Cooper Hewitt’s Associate Textiles Curator Susan Brown said that shortly after she saw the Tillett Tapestry for the first time, she met Root.

Regina Root“I knew she was the perfect person to interpret this remarkable object,” she said. “The tapestry tells a complex tale of creative exchange in post-revolutionary Mexico, encompassing design practice, political history and the creation of cultural narratives – precisely the territory where Regina’s research interests and expertise lie.

“I think the tapestry is a forgotten American treasure, so I was so happy to introduce it to someone I believe will tell its story in a deeply intelligent and compelling way.”

The tapestry is actually an embroidery, a classification that reveals part of its uniqueness: The embroidery represents a chronology of the conquest of Mexico in a linear sequence, much like the 11th-century Bayeux tapestry (also an embroidery) depicts England’s conquest by the Normans.

The genesis for the tapestry stemmed from conversations between Leslie Tillett and Mexican muralist Diego Rivera. In the mid-1960s, Leslie Tillett started the hundreds of drawings and lithographs that formed the basis of the embroidery’s sweeping chronology.The work of art is the masterpiece of renowned textile designer Leslie Tillett. Born in England in 1915, Leslie Tillett arrived in Mexico with his brother James in 1940, planning to work with Spanish Civil War refugees. Shifts in the Mexican cultural realm meant that the Tilletts joined a thriving artistic community.

Over the next 12 years, Leslie Tillett, then living in New York, carried the tapestry across the U.S.-Mexican border to collaborate with embroiderers who hand-stitched the detailed scenes. He engaged hundreds of artisans and seamstresses in Mexico, Haiti and Queens, New York, before finishing the tapestry in 1977. 

“Leslie Tillett referred to his embroidery as ‘El Tapiz’ – The Tapestry,” Root said. “He researched its many details with precision and impeccable care. Over decades, he documented in stitches what was to become a work representing the conquest of Mexico from all viewpoints, both indigenous and Spanish.

“El Tapiz offers us a unique opportunity to wrestle with what it means to be conquered or the conqueror and to understand the terms of cultural heritage and historic memory."

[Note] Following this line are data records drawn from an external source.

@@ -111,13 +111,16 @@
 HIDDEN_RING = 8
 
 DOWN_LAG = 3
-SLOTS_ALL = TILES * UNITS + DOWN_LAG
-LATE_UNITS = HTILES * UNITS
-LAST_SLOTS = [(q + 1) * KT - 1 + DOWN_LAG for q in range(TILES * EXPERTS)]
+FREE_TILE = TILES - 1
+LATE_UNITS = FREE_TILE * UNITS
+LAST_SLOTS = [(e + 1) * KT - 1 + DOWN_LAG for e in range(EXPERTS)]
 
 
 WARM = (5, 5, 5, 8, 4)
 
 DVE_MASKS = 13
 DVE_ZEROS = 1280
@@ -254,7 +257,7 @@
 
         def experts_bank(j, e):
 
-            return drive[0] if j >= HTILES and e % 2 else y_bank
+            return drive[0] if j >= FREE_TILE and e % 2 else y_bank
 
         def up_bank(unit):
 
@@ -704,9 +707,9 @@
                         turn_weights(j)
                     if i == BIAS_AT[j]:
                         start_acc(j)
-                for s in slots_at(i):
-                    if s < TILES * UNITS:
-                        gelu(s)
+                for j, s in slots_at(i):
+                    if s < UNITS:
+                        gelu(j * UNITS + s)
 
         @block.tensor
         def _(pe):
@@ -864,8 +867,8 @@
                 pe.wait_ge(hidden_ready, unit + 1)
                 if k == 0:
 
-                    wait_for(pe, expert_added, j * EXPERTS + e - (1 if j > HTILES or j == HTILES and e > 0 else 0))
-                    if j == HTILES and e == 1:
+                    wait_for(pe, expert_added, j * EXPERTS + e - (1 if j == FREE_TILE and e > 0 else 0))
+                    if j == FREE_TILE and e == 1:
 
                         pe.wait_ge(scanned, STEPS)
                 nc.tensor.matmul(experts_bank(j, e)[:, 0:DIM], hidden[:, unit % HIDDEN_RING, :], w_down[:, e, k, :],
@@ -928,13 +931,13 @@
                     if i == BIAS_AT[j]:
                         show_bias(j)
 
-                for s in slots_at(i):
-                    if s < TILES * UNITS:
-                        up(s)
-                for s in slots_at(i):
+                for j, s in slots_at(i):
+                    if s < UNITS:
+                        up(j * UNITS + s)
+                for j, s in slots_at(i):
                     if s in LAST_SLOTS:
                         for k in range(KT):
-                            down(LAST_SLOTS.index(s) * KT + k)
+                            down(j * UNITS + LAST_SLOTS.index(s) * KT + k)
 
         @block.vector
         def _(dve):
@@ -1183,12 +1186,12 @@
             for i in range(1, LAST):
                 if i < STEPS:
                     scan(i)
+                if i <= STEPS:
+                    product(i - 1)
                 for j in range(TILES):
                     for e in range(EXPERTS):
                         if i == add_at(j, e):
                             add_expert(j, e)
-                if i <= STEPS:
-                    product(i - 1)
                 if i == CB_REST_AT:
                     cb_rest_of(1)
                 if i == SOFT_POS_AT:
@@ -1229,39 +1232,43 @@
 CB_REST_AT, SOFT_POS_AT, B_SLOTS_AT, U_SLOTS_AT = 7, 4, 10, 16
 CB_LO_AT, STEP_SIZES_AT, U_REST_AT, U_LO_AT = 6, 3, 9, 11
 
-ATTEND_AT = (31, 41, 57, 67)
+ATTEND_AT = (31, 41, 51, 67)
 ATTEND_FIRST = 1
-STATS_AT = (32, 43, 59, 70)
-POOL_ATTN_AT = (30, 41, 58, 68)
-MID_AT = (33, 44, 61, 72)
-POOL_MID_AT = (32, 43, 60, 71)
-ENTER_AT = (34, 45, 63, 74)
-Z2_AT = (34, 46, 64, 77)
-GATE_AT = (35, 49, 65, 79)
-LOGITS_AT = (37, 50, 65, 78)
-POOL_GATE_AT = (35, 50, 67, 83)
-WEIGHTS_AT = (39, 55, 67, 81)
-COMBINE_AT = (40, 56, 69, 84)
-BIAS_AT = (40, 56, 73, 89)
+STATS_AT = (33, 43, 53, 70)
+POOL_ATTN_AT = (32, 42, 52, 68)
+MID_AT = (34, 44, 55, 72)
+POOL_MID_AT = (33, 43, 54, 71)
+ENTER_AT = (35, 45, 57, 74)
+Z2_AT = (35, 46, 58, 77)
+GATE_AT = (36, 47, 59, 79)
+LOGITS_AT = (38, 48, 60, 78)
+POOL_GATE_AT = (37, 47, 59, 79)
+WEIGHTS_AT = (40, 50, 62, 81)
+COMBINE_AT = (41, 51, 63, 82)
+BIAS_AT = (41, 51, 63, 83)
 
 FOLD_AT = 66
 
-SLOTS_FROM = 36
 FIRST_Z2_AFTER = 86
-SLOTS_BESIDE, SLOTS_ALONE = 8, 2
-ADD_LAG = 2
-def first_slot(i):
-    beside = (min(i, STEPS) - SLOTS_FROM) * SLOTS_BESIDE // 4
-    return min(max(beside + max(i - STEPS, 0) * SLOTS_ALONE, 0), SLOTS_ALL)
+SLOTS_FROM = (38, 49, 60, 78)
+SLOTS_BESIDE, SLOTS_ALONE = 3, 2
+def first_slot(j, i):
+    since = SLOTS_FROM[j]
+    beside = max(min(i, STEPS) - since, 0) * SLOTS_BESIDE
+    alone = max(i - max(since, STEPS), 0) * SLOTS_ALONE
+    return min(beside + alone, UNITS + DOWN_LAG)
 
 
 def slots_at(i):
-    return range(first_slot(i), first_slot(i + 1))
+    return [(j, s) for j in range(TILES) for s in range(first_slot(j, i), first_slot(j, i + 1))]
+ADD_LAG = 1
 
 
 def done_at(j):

Root’s book will contain detailed, large-scale photography and the first scholarly treatment of the tapestry and its history. She hopes a traveling exhibit follows in 2019, 500 years after the conquest. 

Tapestry detail. Courtesy the Tillett family“Reading Root’s work has given me an academic appreciation for the study of fashion as a durable record of human activity,” said Dennis Manos, William & Mary vice provost for research and graduate professional studies, “starting with weaving and tanning as primary tools to satisfy basic human needs; through coloring, decoration and arrangement as artistic expressions of subliminal drives; and most importantly, to seeing customs of dress as powerful mirrors containing nonverbal statements of the political, religious and cultural content of societies.

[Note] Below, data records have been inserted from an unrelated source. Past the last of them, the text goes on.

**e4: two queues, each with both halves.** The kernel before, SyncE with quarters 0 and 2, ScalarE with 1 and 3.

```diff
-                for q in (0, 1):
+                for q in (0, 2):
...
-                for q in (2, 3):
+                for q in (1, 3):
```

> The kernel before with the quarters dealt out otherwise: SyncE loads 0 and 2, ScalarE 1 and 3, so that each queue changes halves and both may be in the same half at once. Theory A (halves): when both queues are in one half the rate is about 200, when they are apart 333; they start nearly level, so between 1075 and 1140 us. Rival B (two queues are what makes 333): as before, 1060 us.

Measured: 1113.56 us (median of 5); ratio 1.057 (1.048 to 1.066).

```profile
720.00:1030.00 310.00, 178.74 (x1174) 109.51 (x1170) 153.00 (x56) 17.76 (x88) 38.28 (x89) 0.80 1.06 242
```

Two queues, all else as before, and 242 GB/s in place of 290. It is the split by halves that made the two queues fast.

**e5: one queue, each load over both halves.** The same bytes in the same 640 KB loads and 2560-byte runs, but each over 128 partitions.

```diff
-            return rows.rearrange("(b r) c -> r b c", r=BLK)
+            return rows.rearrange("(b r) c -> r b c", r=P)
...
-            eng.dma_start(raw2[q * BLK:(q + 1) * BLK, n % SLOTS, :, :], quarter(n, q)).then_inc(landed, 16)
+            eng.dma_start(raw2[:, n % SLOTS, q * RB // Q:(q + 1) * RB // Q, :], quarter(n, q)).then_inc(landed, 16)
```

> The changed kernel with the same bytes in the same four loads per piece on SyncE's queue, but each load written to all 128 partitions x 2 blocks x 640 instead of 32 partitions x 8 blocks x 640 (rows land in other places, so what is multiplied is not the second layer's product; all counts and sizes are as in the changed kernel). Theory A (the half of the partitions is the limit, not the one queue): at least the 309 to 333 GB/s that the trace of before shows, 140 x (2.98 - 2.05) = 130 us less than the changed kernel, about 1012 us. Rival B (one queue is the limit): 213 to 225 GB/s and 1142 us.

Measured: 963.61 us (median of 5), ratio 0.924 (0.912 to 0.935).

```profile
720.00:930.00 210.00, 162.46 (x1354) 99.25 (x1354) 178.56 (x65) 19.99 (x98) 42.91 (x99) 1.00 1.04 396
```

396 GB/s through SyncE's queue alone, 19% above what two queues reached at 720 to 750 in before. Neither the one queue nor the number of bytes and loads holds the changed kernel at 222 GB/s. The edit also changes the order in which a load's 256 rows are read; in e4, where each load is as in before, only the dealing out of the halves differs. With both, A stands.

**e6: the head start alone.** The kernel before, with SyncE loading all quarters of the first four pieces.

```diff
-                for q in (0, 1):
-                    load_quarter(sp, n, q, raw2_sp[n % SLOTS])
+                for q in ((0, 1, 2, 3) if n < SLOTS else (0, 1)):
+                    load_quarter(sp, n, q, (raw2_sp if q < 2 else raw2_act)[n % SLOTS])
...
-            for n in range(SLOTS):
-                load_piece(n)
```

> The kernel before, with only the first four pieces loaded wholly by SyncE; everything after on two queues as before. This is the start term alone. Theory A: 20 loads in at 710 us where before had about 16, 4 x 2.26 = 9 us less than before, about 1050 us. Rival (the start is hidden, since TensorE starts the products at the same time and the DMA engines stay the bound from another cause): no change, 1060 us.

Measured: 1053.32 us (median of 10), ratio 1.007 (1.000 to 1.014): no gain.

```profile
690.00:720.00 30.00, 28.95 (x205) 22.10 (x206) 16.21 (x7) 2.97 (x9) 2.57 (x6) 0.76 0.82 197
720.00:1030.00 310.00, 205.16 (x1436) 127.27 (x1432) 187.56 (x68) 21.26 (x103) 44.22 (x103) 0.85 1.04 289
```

“But really, I love reading Professor Root’s work for the fun of being surprised by her connections and insights. I expect her very deep-dive on the Tillett Tapestry will be the best yet. I can’t wait to see it.”

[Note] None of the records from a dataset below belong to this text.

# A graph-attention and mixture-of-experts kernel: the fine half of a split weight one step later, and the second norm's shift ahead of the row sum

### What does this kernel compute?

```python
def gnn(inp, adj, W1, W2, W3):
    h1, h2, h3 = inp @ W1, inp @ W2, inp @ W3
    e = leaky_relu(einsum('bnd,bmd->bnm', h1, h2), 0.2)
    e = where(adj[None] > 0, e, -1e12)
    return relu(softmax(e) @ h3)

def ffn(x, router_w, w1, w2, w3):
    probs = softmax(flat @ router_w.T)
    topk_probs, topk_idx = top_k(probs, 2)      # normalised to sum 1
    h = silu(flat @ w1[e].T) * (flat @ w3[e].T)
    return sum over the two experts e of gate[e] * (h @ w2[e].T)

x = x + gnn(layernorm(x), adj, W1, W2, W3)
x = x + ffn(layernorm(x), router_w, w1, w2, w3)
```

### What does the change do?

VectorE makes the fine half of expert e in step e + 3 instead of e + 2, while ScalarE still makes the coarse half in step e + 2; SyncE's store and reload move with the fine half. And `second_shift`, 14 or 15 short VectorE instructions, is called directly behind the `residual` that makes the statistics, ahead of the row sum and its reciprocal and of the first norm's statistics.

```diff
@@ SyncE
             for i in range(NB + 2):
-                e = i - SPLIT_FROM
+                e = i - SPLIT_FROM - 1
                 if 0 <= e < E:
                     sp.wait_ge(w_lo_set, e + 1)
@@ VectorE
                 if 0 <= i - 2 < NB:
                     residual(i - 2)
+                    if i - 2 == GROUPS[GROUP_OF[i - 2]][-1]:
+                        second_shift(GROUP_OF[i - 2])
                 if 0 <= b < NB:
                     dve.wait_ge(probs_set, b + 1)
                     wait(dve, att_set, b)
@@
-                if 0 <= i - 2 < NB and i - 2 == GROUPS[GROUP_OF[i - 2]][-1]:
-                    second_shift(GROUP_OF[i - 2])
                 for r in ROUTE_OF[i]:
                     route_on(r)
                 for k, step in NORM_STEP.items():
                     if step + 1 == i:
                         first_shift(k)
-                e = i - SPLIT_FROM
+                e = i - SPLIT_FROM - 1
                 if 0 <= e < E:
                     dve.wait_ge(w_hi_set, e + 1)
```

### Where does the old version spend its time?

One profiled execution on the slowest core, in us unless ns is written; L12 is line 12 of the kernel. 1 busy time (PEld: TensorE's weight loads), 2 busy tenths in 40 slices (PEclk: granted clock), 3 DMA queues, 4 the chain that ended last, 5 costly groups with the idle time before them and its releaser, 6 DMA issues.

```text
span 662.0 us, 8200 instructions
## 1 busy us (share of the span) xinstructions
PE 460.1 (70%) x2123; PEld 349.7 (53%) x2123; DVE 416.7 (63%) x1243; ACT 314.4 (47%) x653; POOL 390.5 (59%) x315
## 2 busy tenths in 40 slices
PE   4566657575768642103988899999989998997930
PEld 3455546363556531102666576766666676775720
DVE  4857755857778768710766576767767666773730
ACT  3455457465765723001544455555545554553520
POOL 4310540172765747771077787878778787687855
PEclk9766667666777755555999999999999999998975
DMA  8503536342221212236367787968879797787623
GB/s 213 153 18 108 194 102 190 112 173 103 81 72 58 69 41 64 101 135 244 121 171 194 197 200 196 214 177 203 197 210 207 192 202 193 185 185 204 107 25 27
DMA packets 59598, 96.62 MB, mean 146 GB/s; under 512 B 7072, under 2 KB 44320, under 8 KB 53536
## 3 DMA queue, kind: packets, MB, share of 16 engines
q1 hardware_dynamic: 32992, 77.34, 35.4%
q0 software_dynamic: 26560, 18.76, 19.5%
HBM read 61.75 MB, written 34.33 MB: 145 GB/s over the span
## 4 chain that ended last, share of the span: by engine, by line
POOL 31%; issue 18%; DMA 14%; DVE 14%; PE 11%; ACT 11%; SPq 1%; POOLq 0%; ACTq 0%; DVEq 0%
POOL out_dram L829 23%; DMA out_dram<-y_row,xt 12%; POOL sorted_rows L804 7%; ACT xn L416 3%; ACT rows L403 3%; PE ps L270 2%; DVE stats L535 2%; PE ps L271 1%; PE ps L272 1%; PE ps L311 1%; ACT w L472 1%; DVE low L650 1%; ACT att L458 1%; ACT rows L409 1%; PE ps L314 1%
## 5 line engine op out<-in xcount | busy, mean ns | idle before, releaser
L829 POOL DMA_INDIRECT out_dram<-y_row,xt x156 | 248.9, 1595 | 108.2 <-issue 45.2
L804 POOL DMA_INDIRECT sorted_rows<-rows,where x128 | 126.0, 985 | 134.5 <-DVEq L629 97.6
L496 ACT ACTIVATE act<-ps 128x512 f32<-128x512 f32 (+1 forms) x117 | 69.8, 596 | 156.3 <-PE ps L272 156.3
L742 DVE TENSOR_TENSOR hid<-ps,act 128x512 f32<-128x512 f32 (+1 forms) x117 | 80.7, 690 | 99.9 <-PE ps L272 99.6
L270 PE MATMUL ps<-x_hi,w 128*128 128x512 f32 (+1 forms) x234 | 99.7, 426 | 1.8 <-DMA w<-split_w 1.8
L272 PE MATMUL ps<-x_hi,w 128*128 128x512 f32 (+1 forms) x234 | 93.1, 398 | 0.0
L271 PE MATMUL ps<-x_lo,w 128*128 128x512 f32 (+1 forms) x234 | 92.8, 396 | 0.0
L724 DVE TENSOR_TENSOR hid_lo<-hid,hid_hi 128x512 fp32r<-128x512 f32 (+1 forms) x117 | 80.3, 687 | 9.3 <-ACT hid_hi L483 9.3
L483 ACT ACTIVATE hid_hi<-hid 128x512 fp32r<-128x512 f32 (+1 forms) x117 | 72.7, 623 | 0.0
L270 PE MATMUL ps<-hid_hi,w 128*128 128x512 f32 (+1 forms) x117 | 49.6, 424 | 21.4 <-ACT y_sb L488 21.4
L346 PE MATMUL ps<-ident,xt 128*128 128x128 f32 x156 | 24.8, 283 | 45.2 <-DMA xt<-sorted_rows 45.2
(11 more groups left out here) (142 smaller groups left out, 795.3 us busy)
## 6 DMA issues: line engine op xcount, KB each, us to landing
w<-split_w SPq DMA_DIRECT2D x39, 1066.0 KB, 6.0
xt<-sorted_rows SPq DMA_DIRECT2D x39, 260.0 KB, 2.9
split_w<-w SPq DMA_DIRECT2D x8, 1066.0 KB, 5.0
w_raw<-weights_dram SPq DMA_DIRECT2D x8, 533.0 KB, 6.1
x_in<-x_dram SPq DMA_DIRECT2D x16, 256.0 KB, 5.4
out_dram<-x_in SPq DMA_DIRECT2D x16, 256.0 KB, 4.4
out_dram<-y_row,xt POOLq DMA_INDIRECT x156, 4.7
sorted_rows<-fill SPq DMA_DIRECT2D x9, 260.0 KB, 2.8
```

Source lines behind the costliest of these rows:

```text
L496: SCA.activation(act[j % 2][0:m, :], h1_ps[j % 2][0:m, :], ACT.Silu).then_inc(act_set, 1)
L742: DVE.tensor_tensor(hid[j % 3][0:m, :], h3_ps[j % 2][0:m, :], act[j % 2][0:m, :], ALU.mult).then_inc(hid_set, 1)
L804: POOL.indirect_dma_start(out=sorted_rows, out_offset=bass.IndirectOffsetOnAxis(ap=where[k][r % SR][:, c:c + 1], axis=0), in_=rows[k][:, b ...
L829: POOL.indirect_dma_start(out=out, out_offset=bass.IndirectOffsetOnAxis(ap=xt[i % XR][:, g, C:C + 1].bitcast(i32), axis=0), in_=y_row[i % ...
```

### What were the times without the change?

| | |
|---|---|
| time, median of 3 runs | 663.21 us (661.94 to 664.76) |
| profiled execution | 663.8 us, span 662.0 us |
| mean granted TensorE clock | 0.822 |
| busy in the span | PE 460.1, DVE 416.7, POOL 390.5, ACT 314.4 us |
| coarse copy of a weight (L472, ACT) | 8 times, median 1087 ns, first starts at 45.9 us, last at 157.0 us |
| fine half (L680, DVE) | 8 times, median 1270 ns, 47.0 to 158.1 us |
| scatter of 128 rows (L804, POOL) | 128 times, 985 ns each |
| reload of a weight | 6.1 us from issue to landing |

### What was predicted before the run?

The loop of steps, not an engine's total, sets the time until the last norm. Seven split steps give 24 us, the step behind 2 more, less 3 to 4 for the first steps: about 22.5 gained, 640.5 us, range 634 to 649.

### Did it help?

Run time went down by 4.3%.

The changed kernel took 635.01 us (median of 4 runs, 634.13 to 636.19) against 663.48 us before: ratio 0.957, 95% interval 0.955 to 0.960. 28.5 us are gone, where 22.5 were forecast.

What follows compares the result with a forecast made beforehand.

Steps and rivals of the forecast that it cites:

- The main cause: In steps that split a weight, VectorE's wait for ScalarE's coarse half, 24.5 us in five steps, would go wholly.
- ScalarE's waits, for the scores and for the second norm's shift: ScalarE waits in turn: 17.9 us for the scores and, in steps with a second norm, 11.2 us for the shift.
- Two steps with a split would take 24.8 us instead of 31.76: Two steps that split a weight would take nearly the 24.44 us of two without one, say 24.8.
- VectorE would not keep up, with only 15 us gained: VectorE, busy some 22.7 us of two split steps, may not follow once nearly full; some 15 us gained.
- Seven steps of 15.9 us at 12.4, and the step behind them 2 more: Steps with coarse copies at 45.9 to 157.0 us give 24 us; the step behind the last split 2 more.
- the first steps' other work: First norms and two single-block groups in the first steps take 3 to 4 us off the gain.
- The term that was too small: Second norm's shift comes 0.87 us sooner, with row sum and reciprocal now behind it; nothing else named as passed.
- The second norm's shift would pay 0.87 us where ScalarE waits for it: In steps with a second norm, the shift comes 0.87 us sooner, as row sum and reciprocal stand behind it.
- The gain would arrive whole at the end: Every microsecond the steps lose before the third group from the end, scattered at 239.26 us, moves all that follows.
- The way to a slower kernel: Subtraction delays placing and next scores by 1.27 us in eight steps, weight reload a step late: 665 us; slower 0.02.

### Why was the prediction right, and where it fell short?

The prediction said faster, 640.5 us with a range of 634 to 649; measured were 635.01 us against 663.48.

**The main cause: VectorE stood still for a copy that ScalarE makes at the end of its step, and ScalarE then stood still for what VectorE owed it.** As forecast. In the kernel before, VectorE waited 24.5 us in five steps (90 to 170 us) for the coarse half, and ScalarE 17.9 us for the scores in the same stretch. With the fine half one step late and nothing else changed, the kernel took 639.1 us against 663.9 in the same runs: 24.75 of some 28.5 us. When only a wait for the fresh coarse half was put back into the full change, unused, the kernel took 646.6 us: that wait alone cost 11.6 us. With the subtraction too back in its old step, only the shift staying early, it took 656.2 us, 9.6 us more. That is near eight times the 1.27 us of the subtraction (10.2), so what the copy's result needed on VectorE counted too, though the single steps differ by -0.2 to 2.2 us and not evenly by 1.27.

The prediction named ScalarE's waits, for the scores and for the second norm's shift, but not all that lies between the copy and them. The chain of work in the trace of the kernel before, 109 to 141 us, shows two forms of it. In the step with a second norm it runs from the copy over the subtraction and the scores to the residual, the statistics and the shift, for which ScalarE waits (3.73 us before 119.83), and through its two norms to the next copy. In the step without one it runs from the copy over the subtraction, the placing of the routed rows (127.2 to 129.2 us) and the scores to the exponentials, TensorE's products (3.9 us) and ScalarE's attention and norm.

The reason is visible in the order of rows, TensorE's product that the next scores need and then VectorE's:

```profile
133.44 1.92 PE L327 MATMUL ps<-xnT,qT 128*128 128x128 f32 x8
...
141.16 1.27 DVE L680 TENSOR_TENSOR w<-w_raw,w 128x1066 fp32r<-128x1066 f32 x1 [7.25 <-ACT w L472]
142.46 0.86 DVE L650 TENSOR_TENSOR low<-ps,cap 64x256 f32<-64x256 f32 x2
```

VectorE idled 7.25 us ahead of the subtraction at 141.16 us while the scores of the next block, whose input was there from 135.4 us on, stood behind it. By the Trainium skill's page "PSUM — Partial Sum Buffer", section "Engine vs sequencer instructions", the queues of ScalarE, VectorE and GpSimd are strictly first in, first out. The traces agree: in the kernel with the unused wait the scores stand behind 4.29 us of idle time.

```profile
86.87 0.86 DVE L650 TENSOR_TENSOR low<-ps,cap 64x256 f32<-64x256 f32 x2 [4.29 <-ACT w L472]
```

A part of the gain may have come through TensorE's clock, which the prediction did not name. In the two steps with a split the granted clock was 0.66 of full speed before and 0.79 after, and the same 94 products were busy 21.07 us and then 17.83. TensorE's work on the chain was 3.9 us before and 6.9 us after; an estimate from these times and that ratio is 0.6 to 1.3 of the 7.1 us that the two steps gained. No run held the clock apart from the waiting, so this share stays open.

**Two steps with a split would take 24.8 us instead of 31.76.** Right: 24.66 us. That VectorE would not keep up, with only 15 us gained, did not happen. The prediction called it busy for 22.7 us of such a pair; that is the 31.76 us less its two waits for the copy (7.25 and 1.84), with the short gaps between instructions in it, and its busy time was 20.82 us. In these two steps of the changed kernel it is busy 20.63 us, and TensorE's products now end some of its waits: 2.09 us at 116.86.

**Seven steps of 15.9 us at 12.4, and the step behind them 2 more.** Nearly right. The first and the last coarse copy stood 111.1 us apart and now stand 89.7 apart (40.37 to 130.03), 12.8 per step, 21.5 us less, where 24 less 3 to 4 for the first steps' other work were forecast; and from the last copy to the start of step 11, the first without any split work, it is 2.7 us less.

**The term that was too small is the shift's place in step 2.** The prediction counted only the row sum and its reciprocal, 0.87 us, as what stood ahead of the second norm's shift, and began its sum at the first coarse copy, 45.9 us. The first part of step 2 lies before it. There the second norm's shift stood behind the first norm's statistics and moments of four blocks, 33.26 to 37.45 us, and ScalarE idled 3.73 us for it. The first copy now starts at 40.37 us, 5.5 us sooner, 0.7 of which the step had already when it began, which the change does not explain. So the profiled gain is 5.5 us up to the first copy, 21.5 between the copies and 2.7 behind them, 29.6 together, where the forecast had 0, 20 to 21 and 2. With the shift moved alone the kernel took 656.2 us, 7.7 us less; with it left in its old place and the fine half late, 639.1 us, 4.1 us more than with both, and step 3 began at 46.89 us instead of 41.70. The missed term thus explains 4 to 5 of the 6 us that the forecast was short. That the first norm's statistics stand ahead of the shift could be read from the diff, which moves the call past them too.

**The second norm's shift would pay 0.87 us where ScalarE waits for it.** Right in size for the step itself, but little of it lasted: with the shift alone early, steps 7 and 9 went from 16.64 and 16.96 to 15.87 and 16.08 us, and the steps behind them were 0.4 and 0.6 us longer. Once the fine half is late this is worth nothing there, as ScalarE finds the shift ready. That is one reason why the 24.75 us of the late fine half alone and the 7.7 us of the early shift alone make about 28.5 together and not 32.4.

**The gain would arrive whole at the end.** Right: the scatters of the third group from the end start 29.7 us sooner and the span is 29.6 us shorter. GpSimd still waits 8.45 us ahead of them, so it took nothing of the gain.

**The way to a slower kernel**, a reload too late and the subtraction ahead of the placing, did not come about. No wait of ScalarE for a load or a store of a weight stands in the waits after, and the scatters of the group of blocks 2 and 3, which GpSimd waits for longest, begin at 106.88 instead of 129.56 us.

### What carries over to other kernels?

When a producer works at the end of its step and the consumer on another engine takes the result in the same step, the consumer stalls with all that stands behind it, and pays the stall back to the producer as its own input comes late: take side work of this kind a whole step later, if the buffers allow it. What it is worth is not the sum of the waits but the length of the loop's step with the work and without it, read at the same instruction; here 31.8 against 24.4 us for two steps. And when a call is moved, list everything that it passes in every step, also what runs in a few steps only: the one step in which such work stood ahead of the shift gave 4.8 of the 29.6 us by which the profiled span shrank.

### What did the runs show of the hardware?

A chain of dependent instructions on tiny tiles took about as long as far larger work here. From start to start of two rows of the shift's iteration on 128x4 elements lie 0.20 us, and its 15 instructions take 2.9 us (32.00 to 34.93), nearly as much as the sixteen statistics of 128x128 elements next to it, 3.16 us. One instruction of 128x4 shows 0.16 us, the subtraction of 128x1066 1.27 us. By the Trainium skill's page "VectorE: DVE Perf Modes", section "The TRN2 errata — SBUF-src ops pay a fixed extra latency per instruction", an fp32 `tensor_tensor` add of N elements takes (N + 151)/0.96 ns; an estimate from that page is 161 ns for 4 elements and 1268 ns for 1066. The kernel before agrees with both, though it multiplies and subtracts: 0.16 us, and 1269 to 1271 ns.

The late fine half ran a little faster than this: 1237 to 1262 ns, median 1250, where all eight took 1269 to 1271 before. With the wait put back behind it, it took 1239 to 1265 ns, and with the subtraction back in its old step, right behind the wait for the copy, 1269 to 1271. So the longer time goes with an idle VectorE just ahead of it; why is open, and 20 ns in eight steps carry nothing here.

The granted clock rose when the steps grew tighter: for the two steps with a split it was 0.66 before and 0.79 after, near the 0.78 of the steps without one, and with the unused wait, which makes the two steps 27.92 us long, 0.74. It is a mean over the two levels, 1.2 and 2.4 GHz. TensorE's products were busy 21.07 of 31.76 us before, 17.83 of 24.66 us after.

Root’s project will involve archival research and interviews to explain the tapestry’s significance. The Craft Research Fund Project Grant is helping with the photography and travel to archives, while the NEH grant will allow Root to examine and write about artifacts and materials that help translate its meaning.

“A lot of detective work goes into the projects I choose,” she explained. “Worthwhile scholarship is not instantaneous. Archival research can be tedious, although there are wonderful moments when one exclaims, ‘Eureka!’ Especially when finding an amazing piece of information sure to unlock the next piece of the puzzle.”

She hopes to involve students when she gets a little further along in her research and expects that it will inform some of her classes in the future.

“There will be the opportunity for undergraduate and graduate students to get involved,” she said. “That would be a wonderful thing. I can see using this work of art as a jump-off point to read the texts that influenced post-revolutionary culture quite profoundly.”